Bölüm C yara yatağındaki bakteri yükünü gösterirken, D bölümü dalaklardaki bakteri yükünü gösterir. Bu veriler, dağınık bakterilerin yayılmasını göstermektedir, çünkü bakteriler sadece EPS hedefli GH çözeltisi ile tedavi edilen farelerin dalaklarında tespit edildi. Bu protokoller çok yararlı olsa da, bazı sınırlamalar vardır.

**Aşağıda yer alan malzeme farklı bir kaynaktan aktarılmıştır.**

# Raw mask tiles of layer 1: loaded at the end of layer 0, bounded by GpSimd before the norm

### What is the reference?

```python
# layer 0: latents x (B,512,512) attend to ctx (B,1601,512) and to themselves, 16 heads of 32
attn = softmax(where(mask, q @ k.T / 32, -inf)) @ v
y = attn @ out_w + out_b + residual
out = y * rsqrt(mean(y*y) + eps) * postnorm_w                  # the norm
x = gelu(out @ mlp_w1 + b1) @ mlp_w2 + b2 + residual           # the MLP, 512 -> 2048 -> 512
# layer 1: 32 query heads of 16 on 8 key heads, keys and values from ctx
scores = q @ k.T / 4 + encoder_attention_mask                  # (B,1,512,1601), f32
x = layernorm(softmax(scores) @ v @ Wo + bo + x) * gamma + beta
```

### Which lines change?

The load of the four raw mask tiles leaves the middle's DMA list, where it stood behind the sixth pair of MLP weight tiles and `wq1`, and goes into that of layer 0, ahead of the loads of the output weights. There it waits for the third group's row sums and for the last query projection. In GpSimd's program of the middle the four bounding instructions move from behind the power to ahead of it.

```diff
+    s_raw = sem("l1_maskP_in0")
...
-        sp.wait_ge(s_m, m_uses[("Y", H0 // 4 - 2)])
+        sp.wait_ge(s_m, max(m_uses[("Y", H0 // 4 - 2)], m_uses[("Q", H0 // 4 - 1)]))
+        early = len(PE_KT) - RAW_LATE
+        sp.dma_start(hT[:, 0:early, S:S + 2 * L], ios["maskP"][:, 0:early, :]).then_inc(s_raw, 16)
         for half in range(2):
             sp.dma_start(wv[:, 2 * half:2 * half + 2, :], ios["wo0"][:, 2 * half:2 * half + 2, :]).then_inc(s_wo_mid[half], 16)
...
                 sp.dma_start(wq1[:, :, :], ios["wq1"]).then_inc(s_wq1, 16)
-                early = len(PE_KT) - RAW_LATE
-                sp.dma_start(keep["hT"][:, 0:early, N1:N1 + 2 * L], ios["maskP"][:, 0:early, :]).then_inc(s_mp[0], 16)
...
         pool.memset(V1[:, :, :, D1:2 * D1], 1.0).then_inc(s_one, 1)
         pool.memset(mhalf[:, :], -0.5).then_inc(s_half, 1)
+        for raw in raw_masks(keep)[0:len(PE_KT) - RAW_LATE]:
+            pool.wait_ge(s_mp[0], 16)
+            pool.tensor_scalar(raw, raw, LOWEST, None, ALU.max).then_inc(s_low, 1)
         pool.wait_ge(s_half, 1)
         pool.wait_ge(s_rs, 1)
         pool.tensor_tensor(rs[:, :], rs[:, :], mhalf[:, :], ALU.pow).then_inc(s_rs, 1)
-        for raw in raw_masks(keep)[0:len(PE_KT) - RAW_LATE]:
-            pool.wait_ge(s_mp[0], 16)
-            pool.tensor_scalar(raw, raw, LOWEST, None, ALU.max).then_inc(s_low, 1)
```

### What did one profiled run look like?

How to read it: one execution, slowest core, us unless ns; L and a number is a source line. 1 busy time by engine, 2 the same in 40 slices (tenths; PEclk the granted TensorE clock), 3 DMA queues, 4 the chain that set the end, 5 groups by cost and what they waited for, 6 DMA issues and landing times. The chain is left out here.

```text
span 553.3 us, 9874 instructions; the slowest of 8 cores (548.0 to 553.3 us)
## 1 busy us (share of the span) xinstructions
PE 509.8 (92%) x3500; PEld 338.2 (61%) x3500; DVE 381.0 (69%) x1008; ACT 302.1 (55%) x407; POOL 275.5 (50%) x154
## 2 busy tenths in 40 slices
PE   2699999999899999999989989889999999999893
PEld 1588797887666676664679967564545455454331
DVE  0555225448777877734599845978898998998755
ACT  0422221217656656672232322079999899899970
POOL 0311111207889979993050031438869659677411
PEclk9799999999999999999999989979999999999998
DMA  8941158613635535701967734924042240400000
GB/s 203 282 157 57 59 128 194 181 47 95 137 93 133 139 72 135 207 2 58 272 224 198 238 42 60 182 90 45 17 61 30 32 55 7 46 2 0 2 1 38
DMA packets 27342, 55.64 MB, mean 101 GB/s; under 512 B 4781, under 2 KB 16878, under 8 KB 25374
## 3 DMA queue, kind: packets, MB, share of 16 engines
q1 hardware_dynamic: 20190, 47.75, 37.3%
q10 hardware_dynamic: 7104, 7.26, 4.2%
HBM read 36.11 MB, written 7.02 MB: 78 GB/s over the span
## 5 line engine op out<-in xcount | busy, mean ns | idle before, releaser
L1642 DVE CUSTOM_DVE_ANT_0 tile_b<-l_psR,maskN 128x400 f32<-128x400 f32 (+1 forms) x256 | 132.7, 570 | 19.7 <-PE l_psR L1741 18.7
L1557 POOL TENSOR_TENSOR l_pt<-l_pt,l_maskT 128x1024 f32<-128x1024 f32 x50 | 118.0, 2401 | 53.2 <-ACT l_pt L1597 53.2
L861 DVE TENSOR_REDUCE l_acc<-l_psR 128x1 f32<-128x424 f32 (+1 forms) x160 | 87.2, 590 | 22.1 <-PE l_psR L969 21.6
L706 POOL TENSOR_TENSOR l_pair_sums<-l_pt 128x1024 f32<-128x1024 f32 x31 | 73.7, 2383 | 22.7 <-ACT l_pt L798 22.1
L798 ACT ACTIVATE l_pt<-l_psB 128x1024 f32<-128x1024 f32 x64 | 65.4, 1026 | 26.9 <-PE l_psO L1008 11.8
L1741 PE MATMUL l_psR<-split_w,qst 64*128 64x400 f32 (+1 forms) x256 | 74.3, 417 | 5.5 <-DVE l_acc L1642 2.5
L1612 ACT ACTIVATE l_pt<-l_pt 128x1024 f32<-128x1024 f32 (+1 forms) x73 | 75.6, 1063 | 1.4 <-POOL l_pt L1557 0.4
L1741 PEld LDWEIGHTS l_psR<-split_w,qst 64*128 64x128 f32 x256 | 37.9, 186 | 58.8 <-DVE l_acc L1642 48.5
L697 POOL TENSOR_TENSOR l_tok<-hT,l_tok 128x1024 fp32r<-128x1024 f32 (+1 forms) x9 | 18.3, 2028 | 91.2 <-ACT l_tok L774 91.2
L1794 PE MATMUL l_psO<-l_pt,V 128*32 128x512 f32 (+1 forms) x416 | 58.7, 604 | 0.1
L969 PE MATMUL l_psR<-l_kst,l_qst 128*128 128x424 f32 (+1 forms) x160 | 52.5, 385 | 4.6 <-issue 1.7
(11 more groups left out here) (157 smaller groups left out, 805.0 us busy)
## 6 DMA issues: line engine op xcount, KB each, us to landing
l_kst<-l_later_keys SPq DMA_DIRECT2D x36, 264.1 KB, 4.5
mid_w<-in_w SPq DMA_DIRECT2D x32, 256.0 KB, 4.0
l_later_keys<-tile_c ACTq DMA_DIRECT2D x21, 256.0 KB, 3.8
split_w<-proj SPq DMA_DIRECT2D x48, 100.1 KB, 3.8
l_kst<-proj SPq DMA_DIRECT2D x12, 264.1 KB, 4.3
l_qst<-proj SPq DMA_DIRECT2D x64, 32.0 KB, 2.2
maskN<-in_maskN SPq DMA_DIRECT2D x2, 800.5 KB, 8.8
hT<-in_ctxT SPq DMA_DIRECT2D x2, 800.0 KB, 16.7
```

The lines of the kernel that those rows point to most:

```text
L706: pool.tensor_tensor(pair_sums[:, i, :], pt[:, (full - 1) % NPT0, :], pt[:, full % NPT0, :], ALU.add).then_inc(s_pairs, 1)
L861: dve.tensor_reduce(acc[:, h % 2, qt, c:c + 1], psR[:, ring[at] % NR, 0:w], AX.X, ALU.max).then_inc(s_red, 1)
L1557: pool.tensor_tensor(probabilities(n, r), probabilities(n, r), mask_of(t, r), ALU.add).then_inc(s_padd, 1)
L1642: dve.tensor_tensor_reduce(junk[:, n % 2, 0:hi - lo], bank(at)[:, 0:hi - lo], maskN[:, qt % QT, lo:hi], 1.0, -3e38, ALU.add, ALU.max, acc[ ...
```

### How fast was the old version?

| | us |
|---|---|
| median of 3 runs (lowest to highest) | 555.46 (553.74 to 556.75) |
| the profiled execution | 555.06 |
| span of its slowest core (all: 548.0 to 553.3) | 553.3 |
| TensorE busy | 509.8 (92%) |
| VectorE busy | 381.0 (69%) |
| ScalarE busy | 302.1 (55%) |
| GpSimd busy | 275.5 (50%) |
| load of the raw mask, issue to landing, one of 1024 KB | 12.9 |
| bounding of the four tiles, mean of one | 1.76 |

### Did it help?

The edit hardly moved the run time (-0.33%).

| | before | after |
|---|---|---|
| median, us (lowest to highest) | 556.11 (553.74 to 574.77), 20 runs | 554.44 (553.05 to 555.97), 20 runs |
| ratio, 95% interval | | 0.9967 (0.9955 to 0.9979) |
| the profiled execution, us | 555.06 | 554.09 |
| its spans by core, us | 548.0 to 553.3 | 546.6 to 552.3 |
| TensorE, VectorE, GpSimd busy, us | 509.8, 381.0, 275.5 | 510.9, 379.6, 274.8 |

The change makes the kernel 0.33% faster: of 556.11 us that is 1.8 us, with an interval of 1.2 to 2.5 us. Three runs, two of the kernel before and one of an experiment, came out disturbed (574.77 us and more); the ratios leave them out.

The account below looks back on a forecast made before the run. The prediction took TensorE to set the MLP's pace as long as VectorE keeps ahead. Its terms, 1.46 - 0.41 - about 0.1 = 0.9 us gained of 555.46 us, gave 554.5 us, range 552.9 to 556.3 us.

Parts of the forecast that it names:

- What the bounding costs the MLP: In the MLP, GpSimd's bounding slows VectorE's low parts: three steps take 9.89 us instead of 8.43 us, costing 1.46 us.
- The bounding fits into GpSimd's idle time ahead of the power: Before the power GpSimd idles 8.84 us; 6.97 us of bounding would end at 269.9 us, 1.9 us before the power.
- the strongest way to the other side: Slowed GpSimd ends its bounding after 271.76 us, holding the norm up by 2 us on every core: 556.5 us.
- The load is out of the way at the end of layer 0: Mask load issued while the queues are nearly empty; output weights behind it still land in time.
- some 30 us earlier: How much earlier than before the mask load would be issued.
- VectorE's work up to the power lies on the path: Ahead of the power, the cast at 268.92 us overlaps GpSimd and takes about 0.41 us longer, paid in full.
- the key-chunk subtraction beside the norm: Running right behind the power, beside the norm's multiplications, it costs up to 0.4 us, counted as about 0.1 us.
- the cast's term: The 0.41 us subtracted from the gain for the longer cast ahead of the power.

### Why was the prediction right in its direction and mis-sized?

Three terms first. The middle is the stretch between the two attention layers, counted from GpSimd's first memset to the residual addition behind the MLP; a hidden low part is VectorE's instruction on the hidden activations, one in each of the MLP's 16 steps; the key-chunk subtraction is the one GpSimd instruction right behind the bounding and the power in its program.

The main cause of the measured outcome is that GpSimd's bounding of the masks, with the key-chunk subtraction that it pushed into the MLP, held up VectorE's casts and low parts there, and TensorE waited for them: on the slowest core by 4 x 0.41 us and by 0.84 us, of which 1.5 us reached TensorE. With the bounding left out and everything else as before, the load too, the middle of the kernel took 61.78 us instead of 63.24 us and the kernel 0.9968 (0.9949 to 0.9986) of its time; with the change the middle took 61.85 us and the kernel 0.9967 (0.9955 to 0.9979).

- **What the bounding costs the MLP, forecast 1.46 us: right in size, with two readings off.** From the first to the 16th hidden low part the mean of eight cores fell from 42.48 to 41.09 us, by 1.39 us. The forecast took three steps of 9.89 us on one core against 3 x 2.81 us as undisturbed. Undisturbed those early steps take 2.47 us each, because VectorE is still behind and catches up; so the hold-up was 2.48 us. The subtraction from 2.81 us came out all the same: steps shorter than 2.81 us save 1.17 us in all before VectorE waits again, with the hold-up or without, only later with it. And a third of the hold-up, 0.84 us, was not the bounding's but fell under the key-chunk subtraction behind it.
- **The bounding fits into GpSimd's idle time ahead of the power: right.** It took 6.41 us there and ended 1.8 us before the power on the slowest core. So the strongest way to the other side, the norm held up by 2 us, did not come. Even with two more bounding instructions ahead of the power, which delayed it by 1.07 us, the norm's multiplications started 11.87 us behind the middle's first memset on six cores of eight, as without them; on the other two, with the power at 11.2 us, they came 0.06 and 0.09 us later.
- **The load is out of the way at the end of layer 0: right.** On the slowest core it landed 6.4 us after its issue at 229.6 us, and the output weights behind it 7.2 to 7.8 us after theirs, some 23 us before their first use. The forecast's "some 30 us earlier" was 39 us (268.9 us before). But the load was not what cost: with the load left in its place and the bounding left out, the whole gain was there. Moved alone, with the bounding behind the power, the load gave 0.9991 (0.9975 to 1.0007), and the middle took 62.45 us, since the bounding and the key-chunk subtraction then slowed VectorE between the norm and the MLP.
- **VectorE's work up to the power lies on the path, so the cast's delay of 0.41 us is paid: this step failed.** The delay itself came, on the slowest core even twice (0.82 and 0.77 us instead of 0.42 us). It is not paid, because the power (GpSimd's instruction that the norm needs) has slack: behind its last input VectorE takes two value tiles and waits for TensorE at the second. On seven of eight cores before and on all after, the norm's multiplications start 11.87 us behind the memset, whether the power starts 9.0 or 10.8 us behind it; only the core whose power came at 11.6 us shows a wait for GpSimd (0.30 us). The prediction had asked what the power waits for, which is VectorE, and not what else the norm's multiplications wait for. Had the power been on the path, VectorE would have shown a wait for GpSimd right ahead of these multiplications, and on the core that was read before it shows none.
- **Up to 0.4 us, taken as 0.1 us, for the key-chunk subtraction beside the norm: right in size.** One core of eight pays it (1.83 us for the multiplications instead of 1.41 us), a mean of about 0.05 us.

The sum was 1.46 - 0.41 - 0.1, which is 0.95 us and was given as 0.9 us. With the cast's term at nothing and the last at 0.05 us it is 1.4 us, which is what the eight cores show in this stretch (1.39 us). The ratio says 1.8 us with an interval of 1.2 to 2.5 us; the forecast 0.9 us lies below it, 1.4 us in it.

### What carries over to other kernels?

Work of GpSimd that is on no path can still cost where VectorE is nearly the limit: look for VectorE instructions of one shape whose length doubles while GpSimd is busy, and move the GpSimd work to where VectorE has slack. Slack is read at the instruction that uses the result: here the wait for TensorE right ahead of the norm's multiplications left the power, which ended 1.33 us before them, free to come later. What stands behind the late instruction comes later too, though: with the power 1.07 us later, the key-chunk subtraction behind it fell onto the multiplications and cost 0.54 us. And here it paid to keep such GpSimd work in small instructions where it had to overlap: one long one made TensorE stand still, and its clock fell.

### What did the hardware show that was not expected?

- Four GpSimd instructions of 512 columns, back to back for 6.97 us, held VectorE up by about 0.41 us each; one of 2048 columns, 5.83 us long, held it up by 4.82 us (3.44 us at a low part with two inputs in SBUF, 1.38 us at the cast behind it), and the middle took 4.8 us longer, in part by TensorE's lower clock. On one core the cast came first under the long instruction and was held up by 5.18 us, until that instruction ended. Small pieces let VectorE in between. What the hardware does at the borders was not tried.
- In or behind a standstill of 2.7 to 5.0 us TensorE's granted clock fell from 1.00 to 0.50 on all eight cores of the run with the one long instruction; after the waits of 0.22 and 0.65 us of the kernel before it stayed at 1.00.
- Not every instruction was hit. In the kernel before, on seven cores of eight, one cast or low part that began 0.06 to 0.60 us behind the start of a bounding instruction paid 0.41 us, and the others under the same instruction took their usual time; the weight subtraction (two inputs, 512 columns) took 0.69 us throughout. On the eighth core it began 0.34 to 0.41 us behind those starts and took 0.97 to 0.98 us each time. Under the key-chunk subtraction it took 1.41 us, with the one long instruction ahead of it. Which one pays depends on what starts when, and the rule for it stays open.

İlk olarak, in-vivo görüntüleme sistemi veya IVIS ile bir algılama sınırlaması olduğu belirtilmelidir. Bakteriler sabit faza girdiğinde lüminesan sinyalde bir azalma görülebilir. Bu nedenle, luminesans ve CFU numaralandırılmış arasında bir kopukluk olabileceği için, ilgi dokusunu toplamak ve mevcut CFU'nun ölçülebilmesi önemlidir.
Bununla birlikte, IVIS, hayvanı gerçekten ötenazi yapmak zorunda kalmadan, bir çalışma boyunca tedavinin etkinliğini görselleştirmek için yararlıdır. Dikkate alınması gereken bir diğer sınırlama da bandajların yakından izlenmesi gereksinimidir. Bandajlar, kontnaktil iyileşmeyi azaltmak ve yarayı diğer bakterilerden steril tutmak için gereklidir.
Bandajların sık sık değiştirilmesi gerekecektir, bu da yaranın kazara debridmanlanmasına ve kirlenme fırsatına yol açabilir. Bu protokoller, safrayı dağılımdan incelemek için yeni yöntemleri ve dispersiyon ajanlarından terapötik safranın değerlendirilmesini açıklar. Bu modeller, klinik olarak ilgili insan enfeksiyonlarını taklit eden karmaşık polimikrobiyal biyofilm ilişkili enfeksiyonların gelişmesine izin verir.
Umudumuz, bu protokollerin terapötik kullanım için anti-biyofilm dispersiyon ajanlarının geliştirilmesi için kullanılması ve rafine edilmesidir.